First notice the unnamed source for this. Then the implication, which is that the Bush Administration is the first Administration ever to "play politics" at the CIA.
Uh huh. Yeah, that's a nice fairytale. I believe that.
Notice how Silverstein never even discusses the fact that it is well known and has been written about openly and extensively that parts of the CIA have conducted a war against the Bush Administration. Of course, that might nuance the story, adding thereby some gray to its simple tale, and thereby complicatings its debunking of the fairytale mentality of the Bush Administration. We can't have that, then, can we?
I wonder also about the chronology of those so-called "loyalty tests". If we take the word of the unnamed official for it, when exactly did that start? Before or after the massive amount of leaking from the CIA began?
Notice also the martyrology narrative within the account. Everyone who "speaks truth to power" is destroyed. It's a story in which the innocent CIA agents and analysts are always all good, and the Bush Admin is all evil, refusing to listen to the truth in their haste to go forward with their evil plans.
What is most ironic is that Silverstein builds his account in precisely the same way that he excoriates the Bush Administration for taking. He also allows no deviation from the orthodoxy of his narrative.
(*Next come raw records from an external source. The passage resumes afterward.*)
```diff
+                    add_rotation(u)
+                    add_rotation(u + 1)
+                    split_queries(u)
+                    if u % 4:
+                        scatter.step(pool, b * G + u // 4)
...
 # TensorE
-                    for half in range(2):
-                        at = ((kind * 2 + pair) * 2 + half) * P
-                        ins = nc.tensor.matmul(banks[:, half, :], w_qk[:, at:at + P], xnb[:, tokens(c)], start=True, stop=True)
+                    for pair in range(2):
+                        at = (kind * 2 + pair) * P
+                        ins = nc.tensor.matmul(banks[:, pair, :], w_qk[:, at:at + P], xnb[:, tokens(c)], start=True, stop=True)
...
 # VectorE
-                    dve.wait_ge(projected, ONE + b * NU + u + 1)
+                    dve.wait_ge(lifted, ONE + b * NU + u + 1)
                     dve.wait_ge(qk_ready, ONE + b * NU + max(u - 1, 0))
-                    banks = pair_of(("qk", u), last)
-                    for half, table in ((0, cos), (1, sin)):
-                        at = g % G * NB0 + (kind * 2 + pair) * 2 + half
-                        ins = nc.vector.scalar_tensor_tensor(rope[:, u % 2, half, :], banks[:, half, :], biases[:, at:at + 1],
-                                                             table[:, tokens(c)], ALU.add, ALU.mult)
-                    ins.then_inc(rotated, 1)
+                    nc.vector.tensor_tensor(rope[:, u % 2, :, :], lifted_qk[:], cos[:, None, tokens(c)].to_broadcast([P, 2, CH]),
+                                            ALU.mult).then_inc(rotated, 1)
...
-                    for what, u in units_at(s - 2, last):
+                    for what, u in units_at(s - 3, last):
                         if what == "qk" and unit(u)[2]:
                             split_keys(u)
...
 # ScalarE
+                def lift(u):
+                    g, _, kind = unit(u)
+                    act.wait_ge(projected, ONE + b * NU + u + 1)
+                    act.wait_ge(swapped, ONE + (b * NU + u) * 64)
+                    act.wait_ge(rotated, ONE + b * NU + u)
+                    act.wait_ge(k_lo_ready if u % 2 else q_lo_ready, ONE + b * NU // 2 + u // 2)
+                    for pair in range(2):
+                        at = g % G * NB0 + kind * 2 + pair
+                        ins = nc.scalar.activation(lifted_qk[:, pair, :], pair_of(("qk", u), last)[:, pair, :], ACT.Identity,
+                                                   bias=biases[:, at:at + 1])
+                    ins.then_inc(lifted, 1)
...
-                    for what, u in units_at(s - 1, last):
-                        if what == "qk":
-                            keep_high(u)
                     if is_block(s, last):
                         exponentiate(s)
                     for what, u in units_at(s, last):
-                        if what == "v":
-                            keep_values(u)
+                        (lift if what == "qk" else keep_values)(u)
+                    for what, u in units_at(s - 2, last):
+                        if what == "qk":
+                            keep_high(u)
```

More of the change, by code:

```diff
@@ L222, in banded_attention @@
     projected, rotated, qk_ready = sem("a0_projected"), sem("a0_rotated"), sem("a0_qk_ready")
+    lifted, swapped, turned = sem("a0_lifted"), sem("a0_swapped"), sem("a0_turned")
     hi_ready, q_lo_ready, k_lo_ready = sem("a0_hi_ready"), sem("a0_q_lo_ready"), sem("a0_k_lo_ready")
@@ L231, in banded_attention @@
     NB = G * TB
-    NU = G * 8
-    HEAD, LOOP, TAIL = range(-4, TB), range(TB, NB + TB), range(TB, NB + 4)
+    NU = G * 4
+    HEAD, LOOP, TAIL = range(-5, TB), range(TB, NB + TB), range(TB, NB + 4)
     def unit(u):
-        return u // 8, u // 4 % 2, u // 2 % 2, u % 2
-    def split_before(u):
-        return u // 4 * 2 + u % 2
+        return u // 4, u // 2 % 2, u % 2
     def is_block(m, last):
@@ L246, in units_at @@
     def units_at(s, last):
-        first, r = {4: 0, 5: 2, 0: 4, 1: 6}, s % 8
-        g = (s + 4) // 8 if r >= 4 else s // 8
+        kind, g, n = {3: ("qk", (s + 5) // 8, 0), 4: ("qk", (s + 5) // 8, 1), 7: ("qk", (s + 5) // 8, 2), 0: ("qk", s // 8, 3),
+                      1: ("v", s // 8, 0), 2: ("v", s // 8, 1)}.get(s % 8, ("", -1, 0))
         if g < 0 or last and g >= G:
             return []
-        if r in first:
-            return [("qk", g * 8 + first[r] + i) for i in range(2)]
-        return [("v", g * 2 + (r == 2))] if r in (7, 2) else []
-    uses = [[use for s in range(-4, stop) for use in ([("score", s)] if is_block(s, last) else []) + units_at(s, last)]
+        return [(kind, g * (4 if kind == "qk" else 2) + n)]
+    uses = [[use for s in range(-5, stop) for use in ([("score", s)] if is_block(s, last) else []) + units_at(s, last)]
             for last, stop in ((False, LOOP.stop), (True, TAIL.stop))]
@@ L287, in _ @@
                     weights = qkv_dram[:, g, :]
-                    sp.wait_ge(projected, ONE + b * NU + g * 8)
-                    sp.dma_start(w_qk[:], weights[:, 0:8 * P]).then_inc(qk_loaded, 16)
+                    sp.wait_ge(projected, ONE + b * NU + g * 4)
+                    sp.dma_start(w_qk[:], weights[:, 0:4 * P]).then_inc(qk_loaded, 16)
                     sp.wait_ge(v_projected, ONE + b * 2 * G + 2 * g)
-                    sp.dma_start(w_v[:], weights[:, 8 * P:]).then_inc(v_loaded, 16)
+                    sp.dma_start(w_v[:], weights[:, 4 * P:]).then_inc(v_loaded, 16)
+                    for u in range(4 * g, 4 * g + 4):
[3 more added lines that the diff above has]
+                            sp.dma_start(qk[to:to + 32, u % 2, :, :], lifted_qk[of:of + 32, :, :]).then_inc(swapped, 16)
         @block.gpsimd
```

In the second account, eloquently argued by Iraq Pundit, Washington Post reporter Ellen Knickmeyer reports on the increasing problem of militants dressed as policeman in Iraq acting as death squads. Her particular angle is to point at the Facilities Protection Service, known as the FPS, a unit established by Paul Bremer during the throes of the first insurgency. And to back up her claim, she quotes Iraqi Interior Minister Bayan Jabr accusing the FPS, of carrying out some of the killings widely attributed to death squads operating inside his ministry's police forces. A senior U.S. military official, speaking on condition that he not be identified further, said Saturday he believed that members of the FPS, along with private militias, were the chief culprits behind Iraq's death squads.
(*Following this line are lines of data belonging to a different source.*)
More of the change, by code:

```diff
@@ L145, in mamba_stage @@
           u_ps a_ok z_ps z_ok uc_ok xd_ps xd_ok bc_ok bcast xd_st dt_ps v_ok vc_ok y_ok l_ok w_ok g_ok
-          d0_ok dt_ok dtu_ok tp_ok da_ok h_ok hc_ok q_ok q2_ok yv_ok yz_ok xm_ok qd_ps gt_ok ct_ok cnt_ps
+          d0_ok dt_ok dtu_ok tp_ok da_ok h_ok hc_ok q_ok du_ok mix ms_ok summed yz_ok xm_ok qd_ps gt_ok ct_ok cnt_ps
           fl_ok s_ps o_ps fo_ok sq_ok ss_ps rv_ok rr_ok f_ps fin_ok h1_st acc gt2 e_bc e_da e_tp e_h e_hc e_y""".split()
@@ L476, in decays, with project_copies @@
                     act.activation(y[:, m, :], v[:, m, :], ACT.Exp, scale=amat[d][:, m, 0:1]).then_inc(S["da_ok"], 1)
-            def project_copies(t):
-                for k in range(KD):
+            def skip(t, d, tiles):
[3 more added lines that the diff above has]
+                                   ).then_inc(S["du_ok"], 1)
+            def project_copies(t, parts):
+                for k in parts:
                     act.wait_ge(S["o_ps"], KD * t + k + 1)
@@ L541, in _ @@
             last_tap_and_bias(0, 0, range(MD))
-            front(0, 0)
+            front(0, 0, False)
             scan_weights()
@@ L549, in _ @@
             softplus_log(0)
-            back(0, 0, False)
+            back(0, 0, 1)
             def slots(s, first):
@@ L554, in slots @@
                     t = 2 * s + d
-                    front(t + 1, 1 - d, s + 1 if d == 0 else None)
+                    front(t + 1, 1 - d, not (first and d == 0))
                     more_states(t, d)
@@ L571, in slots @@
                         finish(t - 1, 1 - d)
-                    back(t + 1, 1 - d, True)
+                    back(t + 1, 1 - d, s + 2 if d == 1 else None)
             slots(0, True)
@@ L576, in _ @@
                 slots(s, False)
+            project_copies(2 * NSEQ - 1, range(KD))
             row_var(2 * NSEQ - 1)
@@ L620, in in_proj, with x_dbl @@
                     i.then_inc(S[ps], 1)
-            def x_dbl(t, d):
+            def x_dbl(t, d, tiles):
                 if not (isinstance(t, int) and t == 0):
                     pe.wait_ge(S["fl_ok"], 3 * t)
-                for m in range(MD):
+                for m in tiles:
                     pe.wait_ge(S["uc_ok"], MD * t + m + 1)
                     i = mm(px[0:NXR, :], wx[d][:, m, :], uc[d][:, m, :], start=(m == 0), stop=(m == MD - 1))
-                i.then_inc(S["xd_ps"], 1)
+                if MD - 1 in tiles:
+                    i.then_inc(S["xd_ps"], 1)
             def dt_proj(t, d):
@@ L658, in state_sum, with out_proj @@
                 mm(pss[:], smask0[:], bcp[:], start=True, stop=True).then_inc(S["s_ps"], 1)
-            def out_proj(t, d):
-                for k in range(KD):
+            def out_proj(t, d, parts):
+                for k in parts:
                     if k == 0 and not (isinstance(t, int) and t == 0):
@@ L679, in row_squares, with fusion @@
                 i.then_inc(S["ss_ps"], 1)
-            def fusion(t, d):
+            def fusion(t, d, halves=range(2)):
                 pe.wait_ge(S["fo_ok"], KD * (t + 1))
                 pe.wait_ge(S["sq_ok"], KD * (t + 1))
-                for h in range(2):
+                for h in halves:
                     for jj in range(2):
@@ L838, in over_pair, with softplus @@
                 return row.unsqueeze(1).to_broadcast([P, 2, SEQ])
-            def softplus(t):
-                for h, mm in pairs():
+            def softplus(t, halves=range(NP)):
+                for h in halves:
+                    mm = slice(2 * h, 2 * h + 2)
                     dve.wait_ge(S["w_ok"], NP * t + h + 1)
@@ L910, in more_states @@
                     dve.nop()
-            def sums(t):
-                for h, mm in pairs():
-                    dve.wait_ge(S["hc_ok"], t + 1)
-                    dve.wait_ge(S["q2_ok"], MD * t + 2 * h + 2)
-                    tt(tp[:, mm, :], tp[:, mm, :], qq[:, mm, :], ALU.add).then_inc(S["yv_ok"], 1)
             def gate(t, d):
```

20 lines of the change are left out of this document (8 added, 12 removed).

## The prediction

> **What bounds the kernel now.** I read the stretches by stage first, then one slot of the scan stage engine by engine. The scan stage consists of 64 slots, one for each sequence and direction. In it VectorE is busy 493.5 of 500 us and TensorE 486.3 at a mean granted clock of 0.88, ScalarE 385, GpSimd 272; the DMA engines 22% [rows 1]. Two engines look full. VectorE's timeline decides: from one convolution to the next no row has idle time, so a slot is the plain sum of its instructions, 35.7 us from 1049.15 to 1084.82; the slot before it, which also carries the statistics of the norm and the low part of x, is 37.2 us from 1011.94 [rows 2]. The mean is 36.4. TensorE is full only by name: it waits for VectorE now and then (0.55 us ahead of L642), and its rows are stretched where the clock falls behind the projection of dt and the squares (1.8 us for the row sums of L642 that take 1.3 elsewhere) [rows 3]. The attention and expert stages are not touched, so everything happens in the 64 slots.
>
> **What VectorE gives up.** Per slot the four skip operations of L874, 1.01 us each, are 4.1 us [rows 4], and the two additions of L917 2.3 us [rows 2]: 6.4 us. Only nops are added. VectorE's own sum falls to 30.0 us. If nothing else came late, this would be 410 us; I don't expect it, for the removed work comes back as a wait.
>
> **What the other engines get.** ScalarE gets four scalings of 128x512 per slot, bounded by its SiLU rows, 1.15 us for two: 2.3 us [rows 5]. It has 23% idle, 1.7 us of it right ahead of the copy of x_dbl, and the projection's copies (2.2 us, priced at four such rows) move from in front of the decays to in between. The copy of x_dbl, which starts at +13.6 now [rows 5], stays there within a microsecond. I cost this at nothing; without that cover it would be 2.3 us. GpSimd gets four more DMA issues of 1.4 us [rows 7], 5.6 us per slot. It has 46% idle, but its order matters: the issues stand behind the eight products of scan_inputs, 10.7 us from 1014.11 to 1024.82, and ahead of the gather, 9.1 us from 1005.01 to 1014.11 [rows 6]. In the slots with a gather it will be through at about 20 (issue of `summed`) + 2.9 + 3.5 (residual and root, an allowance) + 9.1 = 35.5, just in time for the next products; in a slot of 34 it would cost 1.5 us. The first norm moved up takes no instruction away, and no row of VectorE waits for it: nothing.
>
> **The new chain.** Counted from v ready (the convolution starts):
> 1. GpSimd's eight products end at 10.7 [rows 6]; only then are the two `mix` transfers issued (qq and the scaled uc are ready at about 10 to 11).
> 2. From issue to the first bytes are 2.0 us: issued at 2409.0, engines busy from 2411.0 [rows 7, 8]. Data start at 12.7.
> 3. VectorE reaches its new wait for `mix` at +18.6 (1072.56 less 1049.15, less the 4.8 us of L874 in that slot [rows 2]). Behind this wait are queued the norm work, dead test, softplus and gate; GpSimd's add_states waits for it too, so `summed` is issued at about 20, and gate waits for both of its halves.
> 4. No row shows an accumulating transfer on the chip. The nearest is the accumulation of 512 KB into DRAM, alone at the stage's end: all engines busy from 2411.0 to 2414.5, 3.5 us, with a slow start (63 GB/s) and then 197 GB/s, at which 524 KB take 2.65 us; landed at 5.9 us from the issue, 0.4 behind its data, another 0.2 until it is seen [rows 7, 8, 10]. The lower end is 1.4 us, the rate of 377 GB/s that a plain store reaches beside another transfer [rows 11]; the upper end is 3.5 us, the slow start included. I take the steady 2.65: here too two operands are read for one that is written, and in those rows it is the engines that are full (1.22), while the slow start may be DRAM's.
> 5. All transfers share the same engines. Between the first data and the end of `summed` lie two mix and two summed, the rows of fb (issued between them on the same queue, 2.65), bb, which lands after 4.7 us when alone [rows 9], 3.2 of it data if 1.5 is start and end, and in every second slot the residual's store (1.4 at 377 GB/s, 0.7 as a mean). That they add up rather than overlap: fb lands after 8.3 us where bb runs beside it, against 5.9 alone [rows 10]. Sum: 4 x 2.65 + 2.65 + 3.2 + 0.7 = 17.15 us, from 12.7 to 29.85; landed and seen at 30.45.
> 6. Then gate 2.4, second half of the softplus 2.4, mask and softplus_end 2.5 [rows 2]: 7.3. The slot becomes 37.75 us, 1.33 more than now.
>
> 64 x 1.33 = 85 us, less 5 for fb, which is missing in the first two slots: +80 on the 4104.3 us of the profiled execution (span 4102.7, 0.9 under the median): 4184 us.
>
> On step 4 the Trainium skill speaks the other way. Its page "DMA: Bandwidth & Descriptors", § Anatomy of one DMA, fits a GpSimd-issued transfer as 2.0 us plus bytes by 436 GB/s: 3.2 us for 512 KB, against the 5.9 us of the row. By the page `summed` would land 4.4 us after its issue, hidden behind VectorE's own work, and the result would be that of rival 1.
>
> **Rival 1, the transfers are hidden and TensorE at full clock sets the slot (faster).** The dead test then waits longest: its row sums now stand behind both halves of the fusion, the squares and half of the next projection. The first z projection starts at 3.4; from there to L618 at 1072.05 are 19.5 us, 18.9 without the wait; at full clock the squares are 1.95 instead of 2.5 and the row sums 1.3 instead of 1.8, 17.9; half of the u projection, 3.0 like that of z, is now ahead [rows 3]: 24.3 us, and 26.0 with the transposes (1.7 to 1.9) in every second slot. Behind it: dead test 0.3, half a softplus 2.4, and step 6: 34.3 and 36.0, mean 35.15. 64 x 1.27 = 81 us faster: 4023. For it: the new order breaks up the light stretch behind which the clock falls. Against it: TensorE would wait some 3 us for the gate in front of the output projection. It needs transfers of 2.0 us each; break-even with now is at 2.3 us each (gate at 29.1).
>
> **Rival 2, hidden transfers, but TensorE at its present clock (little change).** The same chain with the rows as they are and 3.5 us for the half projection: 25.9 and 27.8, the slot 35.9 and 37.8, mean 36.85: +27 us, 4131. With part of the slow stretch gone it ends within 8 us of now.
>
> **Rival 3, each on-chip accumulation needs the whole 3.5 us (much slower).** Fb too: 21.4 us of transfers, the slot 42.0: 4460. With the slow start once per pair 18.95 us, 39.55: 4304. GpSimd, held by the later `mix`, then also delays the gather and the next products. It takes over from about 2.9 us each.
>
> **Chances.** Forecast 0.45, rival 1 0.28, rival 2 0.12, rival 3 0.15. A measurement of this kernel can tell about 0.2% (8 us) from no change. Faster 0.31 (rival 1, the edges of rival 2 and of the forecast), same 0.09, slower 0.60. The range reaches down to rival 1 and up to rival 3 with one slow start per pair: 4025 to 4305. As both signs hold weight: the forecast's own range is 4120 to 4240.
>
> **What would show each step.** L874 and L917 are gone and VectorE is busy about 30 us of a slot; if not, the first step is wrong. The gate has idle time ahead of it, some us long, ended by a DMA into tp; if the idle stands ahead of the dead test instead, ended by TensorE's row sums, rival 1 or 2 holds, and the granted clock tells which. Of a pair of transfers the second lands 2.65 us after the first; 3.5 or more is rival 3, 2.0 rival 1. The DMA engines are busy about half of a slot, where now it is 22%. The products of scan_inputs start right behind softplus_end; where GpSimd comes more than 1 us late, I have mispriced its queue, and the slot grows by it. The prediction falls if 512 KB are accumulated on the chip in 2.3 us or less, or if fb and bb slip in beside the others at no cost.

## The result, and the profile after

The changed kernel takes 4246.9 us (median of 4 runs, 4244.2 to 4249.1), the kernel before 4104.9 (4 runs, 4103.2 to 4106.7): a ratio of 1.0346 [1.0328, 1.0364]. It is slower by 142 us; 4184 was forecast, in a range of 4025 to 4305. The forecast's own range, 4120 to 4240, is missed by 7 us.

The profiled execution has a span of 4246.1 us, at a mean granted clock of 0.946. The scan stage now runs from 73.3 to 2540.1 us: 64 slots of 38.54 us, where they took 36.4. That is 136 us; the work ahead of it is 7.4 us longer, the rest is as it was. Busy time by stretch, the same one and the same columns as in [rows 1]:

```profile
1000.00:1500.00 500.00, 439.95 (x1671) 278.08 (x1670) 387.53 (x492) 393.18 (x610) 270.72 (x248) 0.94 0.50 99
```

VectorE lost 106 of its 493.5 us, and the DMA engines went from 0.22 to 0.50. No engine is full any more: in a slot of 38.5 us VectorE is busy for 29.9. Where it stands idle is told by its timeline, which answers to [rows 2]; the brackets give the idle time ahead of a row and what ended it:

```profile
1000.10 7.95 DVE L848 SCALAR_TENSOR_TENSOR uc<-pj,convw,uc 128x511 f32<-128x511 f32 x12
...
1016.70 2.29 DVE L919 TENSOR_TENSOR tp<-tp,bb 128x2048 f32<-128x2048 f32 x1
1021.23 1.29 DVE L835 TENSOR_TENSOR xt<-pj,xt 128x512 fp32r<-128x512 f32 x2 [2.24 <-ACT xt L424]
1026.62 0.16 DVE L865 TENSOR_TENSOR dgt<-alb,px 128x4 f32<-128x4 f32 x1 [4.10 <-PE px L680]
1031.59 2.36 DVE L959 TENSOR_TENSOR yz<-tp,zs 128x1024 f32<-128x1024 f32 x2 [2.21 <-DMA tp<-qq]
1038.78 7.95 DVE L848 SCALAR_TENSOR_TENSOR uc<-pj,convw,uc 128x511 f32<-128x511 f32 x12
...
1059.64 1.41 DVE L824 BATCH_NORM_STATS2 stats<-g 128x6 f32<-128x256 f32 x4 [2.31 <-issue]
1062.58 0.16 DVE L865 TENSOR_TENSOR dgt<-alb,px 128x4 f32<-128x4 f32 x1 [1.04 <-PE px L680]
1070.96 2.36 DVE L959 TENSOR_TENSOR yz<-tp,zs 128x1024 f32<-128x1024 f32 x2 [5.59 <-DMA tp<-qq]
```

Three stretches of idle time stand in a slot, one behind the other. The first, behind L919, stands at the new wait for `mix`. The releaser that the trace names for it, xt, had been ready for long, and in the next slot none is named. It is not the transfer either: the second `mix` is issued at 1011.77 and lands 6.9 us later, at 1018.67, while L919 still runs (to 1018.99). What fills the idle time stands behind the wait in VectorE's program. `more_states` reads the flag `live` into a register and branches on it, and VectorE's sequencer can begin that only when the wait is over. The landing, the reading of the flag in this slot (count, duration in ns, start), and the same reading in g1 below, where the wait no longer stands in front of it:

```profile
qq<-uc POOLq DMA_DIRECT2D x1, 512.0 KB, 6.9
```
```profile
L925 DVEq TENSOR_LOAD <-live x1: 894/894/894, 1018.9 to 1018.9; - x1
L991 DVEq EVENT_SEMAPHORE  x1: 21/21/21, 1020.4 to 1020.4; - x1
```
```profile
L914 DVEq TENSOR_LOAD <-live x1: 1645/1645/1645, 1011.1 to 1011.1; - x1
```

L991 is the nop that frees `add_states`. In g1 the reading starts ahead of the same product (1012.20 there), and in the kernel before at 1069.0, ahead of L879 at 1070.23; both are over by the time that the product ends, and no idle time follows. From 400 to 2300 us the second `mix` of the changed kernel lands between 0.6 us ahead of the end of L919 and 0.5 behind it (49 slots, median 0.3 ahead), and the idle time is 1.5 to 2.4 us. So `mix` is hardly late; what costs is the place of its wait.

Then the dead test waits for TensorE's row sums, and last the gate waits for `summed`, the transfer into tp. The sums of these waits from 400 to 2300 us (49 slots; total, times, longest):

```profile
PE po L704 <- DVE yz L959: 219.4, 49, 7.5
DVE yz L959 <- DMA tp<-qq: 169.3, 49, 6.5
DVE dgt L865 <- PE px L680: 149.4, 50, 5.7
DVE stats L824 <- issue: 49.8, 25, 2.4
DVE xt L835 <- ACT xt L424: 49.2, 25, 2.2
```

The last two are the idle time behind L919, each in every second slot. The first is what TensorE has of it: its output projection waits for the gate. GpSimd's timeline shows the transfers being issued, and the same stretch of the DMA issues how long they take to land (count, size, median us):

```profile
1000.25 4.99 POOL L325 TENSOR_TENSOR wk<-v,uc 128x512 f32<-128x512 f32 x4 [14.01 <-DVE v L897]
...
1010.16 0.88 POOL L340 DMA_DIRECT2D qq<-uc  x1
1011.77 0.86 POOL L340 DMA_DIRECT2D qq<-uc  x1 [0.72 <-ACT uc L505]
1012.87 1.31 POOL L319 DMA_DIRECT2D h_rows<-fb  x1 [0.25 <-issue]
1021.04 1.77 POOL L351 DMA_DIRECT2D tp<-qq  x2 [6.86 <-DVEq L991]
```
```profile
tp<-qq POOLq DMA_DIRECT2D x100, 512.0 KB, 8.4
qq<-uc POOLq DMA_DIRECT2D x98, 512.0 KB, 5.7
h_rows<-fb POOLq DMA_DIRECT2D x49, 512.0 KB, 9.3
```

The only problem with this, as Iraq Pundit points out, is that Bayan Jabr has headed the Interior Ministry during the Jaafari regime. And he is considered responsible for allowing the police to become an arm of the militias in the first place.
Jabr, who allowed the police to become an apparent arm of the Shiite militias, has personal connections with the largest of those militias: He was a leader of the Badr Brigades, the Iranian-trained force of SCIRI, the Supreme Council for the Islamic Revolution in Iraq. Obviously, Jabr was an awful choice for the role of interior minister, and was a significant factor in the Jaafari regime's loss of trust and credibility. Restoring trust in the interior ministry must be a major objective of the new Maliki government.
So that is Knickmeyer's source. Yet, in citing him in two articles, she does not reveal to her audience the conflict of interest inherent in his position, not its self serving aspect. Iraq Pundit points out:
This is an almost perfect confluence of interests. Jabr gets to use a major U.S. newspaper to minimize his record of ineptitude and/or malice, while the Post gets to tell its preferred Iraqi narrative: that the proximate cause of every Iraqi ill is the United States.
On May 14, Knickmeyer had a front-page story in the Post following up on Jabr's accusations that FPS members have been behind some of the murders. The point of the story was that the FPS was a significant force, that no one had much control over it, and that it was a legacy of bad U.S. governance.
I don't know how culpable the FPS is in the murder campaign, and neither it seems does Knickmeyer. My interest is in Knickmeyer's use of Jabr in her stories. For example, Knickmeyer never acknowledges Jabr's militia connections. I'm also struck by the manner in which Knickmeyer appears to allow Jabr to cast blame for Iraq's security problems.
Surely Knickmeyer is aware of the fact that Jabr is known to have militia connections.
Doesn't she believe her readers should be as well?
Ah, journalists and their bag of rhetorical tricks.